Ignorant Web Crawlers

Thursday, February 17th, 2005 at 2:10 am | 1,686 views | trackback url

I’m very pedantic about maintaining a clean server and working environment, server-side. This means making sure things are running at top-speed, optimized, without anything that could slow down or harm the user experience. After all, I don’t have the bandwidth that Google has at their disposal, so speed and responsiveness is important. With over 50,000 total hits a day to all of the domains we host, it really is important to keep all of the sites quick and snappy.

For example, the Plucker website used to have a little iconic images next to each horizontal menu option. That’s 18 little icons that are sent to the clients when they visit the page. In most cases, these are already in their local cache, so its not a problem, but that’s also 18 extra round-trips to the webserver per-client. Removing those images from being sent increased the response time of the servery by a LARGE amount, and reduced the number of trips the clients have to make to the server to get the full site. It was just a small tweak, and there are more coming in other parts of the sites and domains I host.

But one thing that has been really irritating me, are the overly-abusive spiders, crawlers, harvesters, and robots that slam the site daily, nightly and at all hours. I have scripts set up that parse the logs and find people who are running spiders that don’t read robots.txt, or those which slam me too fast… and I check the logs every single day.

A lot of people think they’re smart by forging their UserAgent string to match that of a “real” browser, but it can clearly be shown that the hits to 20 pages in 3 seconds, proves that they’re not real humans reading that content. For those people, they get a nice big fat firewall rule to block them… only for a few hours/days, until they shape up, or fix their broken spider.

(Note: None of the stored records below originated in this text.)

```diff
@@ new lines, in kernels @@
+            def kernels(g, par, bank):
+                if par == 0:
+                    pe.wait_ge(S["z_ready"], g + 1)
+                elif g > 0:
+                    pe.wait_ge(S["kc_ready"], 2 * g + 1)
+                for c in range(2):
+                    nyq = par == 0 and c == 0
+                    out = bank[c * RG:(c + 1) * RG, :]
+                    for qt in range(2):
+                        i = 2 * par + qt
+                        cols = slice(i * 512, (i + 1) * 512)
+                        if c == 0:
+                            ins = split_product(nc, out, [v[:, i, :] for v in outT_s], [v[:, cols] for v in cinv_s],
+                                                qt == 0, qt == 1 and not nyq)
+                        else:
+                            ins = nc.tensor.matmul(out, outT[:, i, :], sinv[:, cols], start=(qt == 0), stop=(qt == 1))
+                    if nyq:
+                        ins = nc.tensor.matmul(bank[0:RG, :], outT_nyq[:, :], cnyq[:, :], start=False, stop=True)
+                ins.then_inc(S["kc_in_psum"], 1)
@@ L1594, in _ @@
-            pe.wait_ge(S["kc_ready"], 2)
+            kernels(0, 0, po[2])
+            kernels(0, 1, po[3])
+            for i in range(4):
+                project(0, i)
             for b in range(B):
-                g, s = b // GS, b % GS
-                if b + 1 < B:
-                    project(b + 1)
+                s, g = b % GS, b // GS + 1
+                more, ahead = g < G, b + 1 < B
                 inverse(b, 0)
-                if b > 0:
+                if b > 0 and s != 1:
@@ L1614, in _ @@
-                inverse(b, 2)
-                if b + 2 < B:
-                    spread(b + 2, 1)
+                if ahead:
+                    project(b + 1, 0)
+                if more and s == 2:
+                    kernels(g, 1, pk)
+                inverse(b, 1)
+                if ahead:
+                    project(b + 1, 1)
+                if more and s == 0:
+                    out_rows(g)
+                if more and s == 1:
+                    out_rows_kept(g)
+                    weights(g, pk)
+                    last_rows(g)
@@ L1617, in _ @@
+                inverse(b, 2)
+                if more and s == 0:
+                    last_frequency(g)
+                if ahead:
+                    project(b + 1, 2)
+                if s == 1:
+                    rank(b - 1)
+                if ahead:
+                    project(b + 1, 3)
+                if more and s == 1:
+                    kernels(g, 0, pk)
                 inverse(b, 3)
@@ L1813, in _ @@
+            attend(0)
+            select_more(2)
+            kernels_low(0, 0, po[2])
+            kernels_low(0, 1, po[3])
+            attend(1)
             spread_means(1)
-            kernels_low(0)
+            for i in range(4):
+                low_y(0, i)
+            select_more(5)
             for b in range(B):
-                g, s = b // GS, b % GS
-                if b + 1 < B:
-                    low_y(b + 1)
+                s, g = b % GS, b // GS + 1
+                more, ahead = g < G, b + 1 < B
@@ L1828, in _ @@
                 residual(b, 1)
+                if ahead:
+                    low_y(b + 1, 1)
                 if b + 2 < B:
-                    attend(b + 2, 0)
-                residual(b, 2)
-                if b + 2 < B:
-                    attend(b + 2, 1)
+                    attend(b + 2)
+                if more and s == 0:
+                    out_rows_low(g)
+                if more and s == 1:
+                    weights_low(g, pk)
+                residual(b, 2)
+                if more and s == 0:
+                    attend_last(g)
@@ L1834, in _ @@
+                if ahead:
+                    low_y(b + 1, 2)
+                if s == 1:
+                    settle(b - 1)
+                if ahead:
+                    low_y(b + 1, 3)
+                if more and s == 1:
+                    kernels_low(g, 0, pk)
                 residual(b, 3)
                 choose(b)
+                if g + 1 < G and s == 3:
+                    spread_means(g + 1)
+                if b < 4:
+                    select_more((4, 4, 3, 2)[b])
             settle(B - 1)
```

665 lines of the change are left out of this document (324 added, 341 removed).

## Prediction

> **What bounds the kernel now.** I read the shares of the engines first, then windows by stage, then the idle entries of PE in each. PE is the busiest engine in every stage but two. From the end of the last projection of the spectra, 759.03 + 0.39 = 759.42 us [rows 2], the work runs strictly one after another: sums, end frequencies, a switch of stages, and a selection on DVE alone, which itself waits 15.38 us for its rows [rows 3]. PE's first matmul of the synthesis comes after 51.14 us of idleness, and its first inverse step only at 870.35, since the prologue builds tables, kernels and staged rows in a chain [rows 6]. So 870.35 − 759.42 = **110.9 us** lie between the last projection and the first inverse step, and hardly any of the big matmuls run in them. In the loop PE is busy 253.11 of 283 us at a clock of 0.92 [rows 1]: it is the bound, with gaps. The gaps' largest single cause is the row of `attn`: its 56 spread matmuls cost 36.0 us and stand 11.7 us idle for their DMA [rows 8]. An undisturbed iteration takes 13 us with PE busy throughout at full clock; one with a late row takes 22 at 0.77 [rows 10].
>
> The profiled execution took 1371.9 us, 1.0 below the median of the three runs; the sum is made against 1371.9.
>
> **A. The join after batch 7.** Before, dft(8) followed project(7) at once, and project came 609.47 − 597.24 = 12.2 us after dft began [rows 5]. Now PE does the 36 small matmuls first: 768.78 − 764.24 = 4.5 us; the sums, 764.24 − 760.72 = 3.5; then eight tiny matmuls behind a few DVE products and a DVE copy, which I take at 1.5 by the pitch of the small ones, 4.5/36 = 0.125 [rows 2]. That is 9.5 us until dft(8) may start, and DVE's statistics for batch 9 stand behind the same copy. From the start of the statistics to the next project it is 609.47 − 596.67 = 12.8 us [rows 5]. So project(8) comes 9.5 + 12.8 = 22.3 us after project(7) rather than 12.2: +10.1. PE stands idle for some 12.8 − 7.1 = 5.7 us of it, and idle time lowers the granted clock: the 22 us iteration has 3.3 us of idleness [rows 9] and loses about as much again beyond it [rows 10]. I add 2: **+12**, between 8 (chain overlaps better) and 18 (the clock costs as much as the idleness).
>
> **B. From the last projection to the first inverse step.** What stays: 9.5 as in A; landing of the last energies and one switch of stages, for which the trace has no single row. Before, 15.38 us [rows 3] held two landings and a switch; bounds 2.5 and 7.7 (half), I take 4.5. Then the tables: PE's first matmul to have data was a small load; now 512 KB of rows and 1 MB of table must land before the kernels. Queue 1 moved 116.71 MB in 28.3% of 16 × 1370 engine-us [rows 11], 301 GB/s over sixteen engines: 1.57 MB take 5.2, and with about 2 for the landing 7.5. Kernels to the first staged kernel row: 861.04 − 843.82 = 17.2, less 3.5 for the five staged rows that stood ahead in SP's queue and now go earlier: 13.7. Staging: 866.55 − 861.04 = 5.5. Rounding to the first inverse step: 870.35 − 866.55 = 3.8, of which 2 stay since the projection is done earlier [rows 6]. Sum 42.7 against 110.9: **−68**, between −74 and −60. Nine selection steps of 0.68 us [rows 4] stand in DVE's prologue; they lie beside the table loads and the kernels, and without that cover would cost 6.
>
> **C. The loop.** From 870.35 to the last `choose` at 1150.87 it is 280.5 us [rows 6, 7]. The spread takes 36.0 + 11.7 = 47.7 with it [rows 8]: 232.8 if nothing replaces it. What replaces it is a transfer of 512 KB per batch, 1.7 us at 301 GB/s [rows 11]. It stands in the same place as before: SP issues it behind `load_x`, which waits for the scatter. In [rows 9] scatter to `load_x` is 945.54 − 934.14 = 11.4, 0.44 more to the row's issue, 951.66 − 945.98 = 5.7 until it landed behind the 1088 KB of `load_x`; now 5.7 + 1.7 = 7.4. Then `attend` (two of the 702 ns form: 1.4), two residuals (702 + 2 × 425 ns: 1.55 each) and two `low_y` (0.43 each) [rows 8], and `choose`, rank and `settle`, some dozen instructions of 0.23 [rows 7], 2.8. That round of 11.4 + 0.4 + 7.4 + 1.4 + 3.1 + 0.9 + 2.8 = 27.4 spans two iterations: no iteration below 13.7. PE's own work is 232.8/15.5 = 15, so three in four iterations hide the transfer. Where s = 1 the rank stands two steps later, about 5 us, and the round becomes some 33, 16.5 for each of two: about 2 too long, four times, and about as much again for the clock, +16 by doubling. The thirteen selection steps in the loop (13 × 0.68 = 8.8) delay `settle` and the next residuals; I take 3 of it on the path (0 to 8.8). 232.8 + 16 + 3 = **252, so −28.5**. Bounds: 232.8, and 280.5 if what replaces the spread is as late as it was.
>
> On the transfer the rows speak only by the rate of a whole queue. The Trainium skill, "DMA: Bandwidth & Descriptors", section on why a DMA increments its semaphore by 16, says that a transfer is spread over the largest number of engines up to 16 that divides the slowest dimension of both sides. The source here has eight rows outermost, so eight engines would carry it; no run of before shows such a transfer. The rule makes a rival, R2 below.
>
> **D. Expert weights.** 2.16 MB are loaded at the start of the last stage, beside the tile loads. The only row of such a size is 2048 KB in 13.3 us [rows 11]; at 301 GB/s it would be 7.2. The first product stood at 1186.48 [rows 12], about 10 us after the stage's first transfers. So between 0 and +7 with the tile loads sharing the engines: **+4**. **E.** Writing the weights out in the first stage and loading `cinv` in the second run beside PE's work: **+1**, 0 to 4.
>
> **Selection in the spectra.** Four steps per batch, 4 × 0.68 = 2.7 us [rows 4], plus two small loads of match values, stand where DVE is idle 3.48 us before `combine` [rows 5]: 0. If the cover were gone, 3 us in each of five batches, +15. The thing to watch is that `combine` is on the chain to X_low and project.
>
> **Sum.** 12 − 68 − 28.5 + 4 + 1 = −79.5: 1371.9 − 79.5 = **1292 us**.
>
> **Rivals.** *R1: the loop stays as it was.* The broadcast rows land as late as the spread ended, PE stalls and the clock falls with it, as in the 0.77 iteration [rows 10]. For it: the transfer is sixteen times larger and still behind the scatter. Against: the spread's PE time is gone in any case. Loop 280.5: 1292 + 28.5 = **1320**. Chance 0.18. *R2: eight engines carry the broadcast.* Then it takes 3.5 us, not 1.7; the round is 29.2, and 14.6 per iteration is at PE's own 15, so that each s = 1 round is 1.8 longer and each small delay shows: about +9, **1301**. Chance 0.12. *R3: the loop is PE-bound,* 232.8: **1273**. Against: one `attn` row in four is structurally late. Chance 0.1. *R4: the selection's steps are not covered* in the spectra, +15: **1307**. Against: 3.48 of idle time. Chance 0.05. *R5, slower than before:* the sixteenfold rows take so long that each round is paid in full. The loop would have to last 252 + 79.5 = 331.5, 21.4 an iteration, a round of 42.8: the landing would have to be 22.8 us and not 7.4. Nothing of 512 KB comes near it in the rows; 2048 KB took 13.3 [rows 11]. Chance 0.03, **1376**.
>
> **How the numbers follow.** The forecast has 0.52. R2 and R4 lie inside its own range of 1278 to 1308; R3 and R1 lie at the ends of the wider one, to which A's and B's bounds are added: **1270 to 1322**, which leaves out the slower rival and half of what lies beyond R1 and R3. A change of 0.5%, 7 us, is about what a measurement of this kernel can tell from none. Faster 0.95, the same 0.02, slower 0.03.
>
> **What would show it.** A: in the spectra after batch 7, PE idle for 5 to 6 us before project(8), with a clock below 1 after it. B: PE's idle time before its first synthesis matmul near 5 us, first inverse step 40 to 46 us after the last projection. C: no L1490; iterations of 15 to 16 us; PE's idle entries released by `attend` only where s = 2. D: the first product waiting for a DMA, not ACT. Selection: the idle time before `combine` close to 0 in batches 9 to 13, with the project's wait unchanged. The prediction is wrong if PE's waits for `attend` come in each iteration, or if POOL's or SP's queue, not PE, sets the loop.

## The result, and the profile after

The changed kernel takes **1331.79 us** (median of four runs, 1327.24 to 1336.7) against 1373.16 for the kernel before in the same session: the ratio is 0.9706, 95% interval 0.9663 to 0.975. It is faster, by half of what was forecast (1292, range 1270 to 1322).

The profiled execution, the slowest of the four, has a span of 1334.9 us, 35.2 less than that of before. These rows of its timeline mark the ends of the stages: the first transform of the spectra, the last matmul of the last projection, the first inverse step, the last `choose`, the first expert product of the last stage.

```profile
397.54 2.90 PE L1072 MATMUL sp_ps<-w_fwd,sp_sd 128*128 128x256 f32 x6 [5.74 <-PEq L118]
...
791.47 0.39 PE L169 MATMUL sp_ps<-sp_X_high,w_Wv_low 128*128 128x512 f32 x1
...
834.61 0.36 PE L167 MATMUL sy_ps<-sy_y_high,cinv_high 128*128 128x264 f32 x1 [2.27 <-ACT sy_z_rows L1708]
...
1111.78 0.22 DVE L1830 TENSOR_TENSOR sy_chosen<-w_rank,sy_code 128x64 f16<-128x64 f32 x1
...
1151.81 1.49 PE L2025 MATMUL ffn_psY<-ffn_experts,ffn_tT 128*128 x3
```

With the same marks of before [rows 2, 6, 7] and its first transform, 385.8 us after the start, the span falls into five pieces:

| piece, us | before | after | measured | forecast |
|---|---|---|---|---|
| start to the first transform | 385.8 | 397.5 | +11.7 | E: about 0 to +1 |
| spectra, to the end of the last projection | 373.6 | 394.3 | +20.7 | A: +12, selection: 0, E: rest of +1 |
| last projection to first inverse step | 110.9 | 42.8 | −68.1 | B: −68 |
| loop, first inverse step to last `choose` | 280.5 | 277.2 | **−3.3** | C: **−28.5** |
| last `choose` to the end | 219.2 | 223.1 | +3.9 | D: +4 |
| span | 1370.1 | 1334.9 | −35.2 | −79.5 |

I found another one today, one from Korea apparently, calling itself “W3CRobot/5.4.0 libwww/5.4.0”. Over 3,577 hits in one day from that one beast. Obviously I blocked that entire /24 CIDR also. 221.148.44.0/24 gone. Plonk!

Yahoo!

But two of the biggest “commercial” abusers are Yahoo!’s “Slurp” crawler, and Microsoft’s own “msnbot” crawler.

I specifically restrict Yahoo!’s crawler from reaching many parts of sites I host (such as the online CVS repositories, deep-linking into the mailing list archives, and other places). Of course, it reads, parses, and ignores my robots.txt file for each of these domains. Nice.

msnbot is an even worse abuser. It reads, parses, and follows restricted links in robots.txt. I’ve heard a rumor that they do this so they can get “more pages” than Google has in their index, so they can claim they index “more” of the Web. I have a trap set up in robots.txt specifically to catch them:

# Do NOT visit the following pathname or your host will be
# blocked from this site. This is a trap for mal-configured
# bots which do not follow RFCs.
User-agent: *
Disallow: /cgi-bin/block_crawler.pl

If they decide to ignore that, and follow that link, they’ll trigger the script to add a “Deny From” rule in .htaccess, and log it with the date and time of the block in the .htaccess file, so I can check it later to see who and what caused the denial rule.

Its pathetic.

Between both of these spiders (and its not just 2 instances, each of these two have several dozen parallel instances hitting the server simultaneously), they hit me about every 2 seconds, 24 hours a day, every day.

Until today…

I blocked them both, at the firewall, the whole /24 CIDR. Now they can’t even get to port 80. I’ll let them stew on that for a couple of weeks, and remove the block. They were hitting me so hard, that they were over 80% of my total traffic… and all of the domains I host get a LOT of hits.

There are over 400,000 posts on msnbot’s abusive behavior, as returned by Google. I fully expect, and get, ineptitude from Microsoft, but I would have thought Yahoo!’s staff was more clued than that… but I guess not. I may just end up throttling both of those back with some UserAgent detection and some sleep() calls on various pages, to keep them from hitting me so fast.

The fun never stops. I hope the users appreciate all of the extra work I go through, to keep their browsing experience fresh, fast, and snappy.